As restaurants scrambled to stay afloat during COVID-19, they quickly pivoted to serving guests using a variety of different channels in different ways. Dining room business was replaced with delivery and curbside pickup.  Ghost kitchens flourished based on the premise that, at minimum, the “new” restaurant is a kitchen connected to a third-party delivery service; therefore, table service became optional. The public quickly adapted to the new way of doing business and most restaurants made it through the pandemic, some even thrived!  Which leads to the question: now that things are opening up again what about indoor dining? 

The social connection

To answer this question, we first must look at why people go out to eat in the first place.  As humans, we are social beings. Anthropologists have long attributed our need for social connection to how we stayed close to each other to face survival challenges through the ages. It goes beyond that.  Our vision can detect even the most minute changes in how someone is looking at us. Our hearing can quickly identify and categorize a multitude of tones.  We are literally made to interact with the world and those interactions are connected to how we feel, and how we categorize our experiences. 

Future of indoor dining

Dining in a restaurant not only provides us with a way to satisfy our hunger for food, but it also satisfies our all-important need for social interaction. Restaurant owners should not forget that.  In the race to focus on a multitude of delivery platforms, ghost kitchens and self-service, it would be a mistake to discount the most cherished need of the past 18 months: human contact.

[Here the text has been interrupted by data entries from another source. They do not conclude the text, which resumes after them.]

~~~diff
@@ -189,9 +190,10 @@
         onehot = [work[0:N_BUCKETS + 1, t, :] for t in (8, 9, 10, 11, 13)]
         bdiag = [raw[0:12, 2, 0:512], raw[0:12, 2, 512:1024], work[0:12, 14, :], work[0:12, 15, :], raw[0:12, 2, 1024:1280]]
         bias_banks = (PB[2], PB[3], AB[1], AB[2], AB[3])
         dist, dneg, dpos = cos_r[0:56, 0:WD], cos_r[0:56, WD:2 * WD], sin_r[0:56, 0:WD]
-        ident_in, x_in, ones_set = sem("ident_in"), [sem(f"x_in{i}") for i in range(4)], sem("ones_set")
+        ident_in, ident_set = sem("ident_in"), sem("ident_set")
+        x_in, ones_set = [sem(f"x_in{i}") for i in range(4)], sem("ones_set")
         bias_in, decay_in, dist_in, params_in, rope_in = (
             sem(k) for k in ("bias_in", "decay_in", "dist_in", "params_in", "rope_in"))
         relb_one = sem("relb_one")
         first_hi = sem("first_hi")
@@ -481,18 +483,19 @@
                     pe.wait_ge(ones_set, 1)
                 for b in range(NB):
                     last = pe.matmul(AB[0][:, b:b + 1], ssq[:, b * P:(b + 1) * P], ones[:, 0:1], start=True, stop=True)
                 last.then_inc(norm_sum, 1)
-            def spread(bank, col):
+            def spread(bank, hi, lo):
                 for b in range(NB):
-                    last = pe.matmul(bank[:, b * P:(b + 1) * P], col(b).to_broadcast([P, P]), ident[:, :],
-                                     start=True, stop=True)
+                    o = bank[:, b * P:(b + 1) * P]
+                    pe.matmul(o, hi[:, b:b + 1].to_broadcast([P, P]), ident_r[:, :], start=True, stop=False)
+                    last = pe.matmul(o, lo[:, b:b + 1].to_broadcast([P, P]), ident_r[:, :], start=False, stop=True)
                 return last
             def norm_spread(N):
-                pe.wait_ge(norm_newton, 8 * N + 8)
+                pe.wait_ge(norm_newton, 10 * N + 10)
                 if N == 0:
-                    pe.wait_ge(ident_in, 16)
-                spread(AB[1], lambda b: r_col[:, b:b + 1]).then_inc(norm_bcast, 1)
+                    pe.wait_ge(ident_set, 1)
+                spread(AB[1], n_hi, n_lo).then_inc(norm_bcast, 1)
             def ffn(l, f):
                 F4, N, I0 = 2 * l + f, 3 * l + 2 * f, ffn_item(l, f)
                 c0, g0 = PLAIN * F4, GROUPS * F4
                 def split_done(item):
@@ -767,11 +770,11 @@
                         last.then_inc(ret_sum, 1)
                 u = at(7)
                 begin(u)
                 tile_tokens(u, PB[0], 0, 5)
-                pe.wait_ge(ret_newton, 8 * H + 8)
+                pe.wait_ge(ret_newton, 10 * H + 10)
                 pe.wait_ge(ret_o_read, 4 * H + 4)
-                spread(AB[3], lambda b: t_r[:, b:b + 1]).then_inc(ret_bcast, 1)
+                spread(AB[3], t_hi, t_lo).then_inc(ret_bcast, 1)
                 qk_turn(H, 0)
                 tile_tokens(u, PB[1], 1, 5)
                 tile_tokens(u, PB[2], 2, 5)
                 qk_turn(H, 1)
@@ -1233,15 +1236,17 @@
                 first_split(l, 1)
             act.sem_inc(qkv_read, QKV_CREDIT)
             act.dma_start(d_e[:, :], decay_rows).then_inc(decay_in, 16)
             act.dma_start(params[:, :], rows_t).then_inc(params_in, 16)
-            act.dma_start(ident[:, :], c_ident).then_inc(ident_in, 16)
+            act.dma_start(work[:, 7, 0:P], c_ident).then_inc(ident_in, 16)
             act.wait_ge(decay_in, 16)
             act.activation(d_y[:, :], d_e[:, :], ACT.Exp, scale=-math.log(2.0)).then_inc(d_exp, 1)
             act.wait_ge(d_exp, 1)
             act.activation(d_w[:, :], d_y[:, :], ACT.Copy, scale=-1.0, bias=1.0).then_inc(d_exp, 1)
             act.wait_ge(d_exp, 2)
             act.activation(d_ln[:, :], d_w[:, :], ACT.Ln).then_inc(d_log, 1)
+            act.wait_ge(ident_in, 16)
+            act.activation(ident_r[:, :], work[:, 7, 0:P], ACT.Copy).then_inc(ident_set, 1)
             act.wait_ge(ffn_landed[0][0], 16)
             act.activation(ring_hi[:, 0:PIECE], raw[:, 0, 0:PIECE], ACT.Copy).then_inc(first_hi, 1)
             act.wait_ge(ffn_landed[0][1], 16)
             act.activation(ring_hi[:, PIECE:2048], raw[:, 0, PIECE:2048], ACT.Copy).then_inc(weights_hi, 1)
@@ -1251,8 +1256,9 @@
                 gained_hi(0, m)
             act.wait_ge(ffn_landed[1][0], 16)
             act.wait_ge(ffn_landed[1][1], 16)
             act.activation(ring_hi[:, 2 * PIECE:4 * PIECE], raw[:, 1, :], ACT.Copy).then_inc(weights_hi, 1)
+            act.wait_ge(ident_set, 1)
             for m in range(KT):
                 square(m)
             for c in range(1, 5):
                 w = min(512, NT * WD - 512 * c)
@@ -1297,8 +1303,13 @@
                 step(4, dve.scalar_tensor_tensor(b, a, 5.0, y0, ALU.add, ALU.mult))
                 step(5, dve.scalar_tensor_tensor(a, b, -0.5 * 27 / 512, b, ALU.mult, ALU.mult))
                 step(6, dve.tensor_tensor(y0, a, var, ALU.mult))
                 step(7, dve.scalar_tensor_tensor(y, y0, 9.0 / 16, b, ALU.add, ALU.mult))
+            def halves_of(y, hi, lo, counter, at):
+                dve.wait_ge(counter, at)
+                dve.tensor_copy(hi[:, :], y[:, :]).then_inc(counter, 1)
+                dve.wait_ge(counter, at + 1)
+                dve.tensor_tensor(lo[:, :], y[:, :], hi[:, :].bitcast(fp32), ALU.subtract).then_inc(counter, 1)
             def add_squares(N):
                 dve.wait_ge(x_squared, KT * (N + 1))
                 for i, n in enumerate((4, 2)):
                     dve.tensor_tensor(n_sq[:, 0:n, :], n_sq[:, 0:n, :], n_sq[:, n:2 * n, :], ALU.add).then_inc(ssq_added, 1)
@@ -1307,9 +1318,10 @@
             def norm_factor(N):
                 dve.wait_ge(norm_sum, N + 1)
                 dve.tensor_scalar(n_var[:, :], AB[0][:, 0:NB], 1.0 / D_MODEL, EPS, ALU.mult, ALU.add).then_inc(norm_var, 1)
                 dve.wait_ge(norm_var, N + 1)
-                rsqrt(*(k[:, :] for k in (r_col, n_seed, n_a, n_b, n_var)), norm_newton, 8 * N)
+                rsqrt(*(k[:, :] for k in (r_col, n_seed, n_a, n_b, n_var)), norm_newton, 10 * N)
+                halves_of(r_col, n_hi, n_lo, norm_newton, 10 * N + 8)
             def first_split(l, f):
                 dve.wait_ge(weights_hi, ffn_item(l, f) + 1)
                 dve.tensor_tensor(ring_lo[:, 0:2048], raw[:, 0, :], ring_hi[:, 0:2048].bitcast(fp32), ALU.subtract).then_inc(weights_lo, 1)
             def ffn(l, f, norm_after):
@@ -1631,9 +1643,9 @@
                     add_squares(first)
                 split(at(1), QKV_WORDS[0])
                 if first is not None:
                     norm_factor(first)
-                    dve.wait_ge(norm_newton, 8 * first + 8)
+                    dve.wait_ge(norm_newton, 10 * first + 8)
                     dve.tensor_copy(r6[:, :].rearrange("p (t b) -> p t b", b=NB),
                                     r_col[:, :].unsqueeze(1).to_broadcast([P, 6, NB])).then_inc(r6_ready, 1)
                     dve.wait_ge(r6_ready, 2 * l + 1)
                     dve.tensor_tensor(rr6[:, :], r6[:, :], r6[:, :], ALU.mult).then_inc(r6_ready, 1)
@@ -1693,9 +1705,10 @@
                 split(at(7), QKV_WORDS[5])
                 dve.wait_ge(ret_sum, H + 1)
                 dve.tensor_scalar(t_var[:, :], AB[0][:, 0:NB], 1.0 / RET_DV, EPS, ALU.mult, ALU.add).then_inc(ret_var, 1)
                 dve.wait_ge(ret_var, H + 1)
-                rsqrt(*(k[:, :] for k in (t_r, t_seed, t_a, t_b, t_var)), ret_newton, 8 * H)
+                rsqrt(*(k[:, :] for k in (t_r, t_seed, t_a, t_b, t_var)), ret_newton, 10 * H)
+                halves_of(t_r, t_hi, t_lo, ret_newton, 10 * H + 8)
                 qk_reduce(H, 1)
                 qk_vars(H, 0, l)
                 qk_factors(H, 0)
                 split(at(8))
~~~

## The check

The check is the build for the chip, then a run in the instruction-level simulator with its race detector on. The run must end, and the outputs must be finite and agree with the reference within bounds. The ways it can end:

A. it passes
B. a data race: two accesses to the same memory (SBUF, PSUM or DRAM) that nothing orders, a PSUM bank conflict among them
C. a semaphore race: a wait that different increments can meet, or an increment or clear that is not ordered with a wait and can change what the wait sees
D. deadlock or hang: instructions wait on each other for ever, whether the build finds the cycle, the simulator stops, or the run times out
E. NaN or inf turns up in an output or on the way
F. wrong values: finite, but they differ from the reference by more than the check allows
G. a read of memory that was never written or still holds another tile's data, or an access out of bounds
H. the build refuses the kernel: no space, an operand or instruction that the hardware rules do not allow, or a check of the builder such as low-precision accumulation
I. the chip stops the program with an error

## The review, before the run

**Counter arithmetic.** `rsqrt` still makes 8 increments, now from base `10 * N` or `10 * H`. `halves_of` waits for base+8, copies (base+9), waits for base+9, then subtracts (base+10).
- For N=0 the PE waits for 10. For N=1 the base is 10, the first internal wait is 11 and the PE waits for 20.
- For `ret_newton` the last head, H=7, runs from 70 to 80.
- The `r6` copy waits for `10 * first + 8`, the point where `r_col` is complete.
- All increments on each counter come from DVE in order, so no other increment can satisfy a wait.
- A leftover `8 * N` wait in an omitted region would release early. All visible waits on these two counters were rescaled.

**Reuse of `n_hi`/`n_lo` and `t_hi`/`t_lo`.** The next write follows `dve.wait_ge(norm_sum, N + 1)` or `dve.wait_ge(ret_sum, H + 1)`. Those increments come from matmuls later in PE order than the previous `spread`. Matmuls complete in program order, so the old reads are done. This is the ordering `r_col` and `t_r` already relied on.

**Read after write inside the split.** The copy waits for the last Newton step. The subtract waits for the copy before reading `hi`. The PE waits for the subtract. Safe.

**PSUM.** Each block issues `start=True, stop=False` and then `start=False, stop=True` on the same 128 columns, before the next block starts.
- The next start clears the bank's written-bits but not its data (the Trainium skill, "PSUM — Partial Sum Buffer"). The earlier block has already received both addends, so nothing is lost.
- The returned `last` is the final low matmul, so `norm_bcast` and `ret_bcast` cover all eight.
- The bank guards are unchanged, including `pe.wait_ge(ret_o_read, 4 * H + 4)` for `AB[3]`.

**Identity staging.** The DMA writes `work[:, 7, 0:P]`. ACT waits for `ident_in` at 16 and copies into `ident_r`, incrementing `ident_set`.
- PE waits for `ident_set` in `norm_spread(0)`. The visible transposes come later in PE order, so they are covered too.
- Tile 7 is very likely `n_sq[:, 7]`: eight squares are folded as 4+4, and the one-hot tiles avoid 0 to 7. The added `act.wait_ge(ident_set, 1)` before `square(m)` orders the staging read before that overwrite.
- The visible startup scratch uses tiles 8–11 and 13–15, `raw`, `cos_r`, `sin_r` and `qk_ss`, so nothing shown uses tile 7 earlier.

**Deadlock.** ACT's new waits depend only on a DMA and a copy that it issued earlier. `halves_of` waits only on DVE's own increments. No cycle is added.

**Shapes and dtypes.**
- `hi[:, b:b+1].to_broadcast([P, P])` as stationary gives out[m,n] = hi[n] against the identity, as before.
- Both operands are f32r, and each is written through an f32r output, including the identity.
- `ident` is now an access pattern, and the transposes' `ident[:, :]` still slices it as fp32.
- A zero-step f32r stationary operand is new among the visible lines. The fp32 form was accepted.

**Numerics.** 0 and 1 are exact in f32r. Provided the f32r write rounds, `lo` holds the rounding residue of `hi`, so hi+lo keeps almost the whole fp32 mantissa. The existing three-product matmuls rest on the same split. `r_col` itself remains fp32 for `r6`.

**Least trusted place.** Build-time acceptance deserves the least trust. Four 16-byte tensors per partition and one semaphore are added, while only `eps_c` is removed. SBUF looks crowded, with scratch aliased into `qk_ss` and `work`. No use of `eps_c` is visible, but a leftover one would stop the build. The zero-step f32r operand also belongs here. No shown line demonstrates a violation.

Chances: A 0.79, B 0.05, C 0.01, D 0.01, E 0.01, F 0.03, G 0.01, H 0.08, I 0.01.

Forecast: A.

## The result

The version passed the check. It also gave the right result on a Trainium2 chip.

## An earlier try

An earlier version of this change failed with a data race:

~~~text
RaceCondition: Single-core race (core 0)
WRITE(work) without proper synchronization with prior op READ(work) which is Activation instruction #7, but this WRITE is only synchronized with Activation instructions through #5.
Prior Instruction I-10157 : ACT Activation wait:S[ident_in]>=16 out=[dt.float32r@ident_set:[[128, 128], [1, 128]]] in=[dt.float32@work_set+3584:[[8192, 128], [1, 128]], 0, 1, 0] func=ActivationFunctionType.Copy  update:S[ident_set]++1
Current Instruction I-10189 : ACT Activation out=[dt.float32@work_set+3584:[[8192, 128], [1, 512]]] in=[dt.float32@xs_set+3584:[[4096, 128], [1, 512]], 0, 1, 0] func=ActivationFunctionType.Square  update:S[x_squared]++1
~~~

It would not only help to look at lessons on how we behaved during the pandemic but by also looking at how we are exiting it. The hotel industry is reporting that it is now high season year-round. Even with higher prices than usual, there isn’t enough supply to meet demand – but only for destinations that are memorable.

Final thoughts

For dine-in restaurants, the focus should be on “high touch” while fully integrating their online, mobile, phone and call center guest experience so it is automatic for operations and frictionless for the guest.  Solutions like pointofsale.cloud allow restaurateurs to bring in-house this level of technology, allowing every guest to be treated the way they want to be treated while freeing up dine-in staff to create memorable guest experiences.

It is not a one-size-fits-all world anymore.  You must use each guest service channel in the most appropriate way possible, and when it comes to dine-in, we can’t forget that we go to restaurants for more than a transaction. We go for that smile and for that interaction. Technology should enable that, but it should not replace it.